After you have your certificate (mycert.pem), you need to generate the PKCS#12 certificate that Microsoft’s Signtool recognizes:
openssl pkcs12 -export -out mycert.pfx -inkey mykey.pem -in mycert.pem
Depending on which CA you used, you’ll need to download the corresponding intermediate chain certificate from Microsoft here. Save this file in the same location as your certificate file (mycert.pem). You can rename it to mychain.crt to simplify the next step.
Now, we need to locate the original nvlddmkm.sys driver file on your computer. On my Windows 7 64-bit Ultimate installation, it was here:
Copy that file to where you have DifferentSLI extracted to and run the patcher.
The patcher will patch back up the original driver file, and then patch it. Once we have the patched nvlddmkm.sys file – we need to sign it so Windows will load it. Without a digital signature, Windows will only load the driver if you enable self-signed certificates and enable Test Mode. However, we we saw before, this places an annoying banner on the desktop and also is generally an insecure setting because now anyone can load kernel modules with a self-signed certificate which could lead to root kits and other nasty software that you don’t want.

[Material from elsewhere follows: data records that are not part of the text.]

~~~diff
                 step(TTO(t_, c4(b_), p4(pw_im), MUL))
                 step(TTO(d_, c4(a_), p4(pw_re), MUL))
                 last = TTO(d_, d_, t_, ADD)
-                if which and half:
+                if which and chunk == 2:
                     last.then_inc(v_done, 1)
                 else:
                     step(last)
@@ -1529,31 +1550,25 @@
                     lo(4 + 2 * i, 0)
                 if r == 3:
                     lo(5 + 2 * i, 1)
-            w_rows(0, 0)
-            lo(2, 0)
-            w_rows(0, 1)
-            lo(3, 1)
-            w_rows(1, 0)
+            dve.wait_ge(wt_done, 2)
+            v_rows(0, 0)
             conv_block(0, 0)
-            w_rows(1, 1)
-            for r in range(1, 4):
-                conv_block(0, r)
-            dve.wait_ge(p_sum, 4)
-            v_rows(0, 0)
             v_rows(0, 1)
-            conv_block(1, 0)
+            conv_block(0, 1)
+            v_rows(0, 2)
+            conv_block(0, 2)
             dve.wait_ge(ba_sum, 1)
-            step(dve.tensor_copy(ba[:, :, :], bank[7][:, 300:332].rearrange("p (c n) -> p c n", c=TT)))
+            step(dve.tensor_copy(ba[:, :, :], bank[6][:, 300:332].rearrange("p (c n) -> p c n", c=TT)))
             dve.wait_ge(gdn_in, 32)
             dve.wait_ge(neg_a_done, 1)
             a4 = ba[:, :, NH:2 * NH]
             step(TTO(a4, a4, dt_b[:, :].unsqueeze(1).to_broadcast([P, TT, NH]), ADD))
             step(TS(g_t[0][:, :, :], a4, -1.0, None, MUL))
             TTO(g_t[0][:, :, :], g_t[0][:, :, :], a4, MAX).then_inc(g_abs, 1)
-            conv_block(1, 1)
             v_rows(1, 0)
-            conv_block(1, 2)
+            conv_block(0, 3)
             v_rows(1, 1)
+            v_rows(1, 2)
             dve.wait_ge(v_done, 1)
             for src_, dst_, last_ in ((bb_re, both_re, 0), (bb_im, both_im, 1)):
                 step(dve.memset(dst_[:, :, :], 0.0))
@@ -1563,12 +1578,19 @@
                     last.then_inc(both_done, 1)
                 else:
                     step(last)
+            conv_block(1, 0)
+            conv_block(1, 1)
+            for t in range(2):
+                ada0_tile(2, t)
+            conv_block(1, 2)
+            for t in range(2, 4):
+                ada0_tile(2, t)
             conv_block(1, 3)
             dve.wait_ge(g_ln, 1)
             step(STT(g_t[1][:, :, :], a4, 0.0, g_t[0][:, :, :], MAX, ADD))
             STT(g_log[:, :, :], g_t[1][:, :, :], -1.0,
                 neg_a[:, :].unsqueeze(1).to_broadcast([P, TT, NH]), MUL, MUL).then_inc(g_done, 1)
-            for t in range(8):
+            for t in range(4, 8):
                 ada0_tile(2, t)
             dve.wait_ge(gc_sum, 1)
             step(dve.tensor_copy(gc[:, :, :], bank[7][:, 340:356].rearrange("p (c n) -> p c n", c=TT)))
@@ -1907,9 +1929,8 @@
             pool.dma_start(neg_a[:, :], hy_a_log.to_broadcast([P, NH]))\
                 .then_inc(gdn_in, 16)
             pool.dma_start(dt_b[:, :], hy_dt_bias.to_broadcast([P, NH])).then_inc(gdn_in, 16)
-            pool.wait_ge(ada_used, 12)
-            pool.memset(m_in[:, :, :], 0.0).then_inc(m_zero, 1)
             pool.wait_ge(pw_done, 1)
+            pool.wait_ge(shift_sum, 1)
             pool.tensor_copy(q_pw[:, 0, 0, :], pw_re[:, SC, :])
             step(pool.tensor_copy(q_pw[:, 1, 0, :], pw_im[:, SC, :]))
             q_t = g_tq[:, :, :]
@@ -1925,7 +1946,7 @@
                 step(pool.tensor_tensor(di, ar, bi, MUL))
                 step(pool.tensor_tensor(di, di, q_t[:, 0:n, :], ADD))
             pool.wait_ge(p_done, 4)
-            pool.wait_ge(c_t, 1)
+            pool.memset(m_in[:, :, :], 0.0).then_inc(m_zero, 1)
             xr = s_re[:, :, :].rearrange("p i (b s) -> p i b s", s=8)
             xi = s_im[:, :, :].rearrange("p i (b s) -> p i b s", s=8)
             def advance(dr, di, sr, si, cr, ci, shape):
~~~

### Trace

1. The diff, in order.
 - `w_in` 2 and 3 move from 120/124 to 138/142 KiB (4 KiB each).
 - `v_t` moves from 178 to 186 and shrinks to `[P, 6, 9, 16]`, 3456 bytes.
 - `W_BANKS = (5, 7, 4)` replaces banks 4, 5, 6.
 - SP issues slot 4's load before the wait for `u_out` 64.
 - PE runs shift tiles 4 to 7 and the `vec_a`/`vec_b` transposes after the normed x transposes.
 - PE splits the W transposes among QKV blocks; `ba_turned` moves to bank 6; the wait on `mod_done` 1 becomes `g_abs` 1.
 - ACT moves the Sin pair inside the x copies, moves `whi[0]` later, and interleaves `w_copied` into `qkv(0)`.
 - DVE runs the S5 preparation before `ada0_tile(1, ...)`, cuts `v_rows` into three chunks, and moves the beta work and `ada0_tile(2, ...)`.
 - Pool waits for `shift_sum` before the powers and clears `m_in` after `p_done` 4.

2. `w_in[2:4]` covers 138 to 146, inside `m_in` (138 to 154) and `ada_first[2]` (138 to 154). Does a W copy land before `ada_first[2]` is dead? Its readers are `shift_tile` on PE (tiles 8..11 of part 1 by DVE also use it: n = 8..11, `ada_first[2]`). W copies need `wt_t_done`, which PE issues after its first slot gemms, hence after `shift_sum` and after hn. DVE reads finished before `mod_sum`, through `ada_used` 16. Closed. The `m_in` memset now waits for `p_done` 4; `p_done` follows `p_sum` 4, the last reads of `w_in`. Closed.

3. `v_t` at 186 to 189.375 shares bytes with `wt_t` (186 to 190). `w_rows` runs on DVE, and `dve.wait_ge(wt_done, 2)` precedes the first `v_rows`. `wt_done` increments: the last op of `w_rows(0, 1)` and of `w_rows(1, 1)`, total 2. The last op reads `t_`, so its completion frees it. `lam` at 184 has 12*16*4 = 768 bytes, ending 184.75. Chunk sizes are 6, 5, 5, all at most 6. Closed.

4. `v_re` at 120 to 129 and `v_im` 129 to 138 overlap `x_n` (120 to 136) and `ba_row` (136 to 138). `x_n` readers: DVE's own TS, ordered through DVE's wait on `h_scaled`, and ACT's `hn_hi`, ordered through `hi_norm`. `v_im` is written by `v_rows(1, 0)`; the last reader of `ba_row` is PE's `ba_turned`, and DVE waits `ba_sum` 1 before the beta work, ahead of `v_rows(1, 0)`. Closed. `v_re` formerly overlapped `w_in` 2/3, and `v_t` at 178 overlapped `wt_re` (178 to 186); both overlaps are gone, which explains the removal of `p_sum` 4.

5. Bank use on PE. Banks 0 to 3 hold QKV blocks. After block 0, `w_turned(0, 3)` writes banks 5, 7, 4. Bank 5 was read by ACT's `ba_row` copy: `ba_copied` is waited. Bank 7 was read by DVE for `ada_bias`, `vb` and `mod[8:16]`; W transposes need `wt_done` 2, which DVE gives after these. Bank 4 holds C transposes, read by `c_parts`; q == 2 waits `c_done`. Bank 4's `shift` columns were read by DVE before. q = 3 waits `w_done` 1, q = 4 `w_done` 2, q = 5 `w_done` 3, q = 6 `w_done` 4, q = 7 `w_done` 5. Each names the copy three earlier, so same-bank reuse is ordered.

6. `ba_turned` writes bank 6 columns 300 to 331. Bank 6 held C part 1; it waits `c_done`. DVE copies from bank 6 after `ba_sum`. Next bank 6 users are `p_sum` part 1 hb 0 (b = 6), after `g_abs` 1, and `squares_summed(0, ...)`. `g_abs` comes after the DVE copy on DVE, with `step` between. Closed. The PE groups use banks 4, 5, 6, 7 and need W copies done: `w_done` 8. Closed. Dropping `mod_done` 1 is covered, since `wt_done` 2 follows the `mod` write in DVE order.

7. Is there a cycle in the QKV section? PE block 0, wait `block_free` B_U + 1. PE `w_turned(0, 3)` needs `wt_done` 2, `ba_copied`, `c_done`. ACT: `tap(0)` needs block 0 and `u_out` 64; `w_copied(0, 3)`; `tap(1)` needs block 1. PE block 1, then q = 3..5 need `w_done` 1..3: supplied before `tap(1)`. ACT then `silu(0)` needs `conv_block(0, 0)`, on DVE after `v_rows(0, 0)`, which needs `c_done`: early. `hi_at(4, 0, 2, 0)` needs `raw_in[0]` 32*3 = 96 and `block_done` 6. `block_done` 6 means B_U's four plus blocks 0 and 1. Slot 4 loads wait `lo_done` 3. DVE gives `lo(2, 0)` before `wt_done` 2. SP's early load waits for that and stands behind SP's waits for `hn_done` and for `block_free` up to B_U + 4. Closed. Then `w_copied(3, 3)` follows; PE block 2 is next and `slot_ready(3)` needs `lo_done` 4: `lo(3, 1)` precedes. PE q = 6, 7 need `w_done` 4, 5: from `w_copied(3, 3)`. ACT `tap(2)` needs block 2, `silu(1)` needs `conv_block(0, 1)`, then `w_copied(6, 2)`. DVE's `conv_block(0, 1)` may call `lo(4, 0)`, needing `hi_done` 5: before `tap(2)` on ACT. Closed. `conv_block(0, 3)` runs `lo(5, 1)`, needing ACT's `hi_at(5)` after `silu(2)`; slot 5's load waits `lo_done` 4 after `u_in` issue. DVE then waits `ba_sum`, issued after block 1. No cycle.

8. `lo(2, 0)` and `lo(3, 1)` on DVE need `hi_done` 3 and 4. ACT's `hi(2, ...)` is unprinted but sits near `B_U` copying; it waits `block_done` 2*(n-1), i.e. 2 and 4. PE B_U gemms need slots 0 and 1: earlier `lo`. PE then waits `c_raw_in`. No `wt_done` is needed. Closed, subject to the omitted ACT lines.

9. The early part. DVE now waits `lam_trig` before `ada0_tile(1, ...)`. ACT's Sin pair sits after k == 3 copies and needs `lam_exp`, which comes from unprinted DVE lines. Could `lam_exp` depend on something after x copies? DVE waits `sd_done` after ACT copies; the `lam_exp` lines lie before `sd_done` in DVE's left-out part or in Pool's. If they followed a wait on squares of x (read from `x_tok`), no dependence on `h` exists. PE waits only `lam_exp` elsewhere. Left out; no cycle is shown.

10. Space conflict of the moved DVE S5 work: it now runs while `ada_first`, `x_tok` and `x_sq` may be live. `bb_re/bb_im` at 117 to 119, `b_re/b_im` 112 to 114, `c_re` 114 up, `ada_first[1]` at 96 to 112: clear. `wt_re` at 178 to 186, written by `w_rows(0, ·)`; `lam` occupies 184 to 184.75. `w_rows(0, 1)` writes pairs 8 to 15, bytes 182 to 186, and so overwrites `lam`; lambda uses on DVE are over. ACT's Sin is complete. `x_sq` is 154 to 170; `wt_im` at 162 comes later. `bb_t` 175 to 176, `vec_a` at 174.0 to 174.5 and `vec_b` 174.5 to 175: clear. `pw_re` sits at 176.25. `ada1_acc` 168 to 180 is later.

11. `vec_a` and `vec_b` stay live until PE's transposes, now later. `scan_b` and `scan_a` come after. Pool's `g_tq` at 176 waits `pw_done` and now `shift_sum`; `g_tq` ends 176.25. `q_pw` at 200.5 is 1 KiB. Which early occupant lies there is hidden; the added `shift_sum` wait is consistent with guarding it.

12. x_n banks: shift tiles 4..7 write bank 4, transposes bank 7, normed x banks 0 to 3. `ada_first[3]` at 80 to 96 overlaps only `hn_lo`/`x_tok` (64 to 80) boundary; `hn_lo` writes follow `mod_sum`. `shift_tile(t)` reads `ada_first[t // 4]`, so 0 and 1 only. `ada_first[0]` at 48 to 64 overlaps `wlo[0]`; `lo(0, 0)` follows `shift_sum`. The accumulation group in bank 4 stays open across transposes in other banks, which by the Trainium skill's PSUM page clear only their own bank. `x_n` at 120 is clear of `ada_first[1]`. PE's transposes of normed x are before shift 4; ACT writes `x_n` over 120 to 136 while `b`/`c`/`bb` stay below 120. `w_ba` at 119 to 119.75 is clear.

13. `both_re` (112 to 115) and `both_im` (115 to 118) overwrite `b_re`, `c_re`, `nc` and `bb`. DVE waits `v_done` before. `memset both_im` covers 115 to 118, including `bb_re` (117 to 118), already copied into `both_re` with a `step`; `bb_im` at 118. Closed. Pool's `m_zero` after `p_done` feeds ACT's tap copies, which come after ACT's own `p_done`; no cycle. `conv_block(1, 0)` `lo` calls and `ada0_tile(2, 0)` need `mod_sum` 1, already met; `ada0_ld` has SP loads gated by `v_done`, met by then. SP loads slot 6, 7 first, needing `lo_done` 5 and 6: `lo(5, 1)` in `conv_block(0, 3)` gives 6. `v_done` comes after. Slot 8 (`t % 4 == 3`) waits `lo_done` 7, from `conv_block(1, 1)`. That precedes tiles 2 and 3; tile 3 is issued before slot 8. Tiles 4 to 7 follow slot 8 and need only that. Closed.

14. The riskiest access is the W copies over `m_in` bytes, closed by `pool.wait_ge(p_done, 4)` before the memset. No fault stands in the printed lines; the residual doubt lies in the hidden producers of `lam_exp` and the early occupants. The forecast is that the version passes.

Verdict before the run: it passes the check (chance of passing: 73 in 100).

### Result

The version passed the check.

Open up a Command Prompt window where you extracted DifferentSLI – I found the quickest way to do this is to go up one directory, then right-click the folder where DifferentSLI is installed while holding the SHIFT key. In the menu that pops up, select “Open command window here”
At this point, you should have your PFX certificate (mycert.pfx), your Microsoft chain-certification (mychain.crt), and your nVidia driver file (nvlddmkm.sys) in the same directory as where DifferentSLI was extracted.
In your command prompt window, run the following command to digitally sign the modified nVidia driver file:
tools\signtool.exe sign /f mycert.pfx /tr "<URL to your Certificate Authority's Time Stamp Server>" /ac mychain.pem /v nvlddmkm.sys
Here’s what the expected output should look like, and you can see at the top where Microsoft’s chain certificate was linked in the certificate chain:
If you compare the original nvlddmkm.sys file to the modified file, you can see the original file is signed by nVidia and the new one is signed with my certificate:
Copy the new modified nvlddmkm.sys to C:\Windows\System32\drivers\ – overwriting your original file, click through the UAC prompt, and reboot your computer. When your computer comes back up, check your nVidia display settings, and you should see SLI options are now displayed!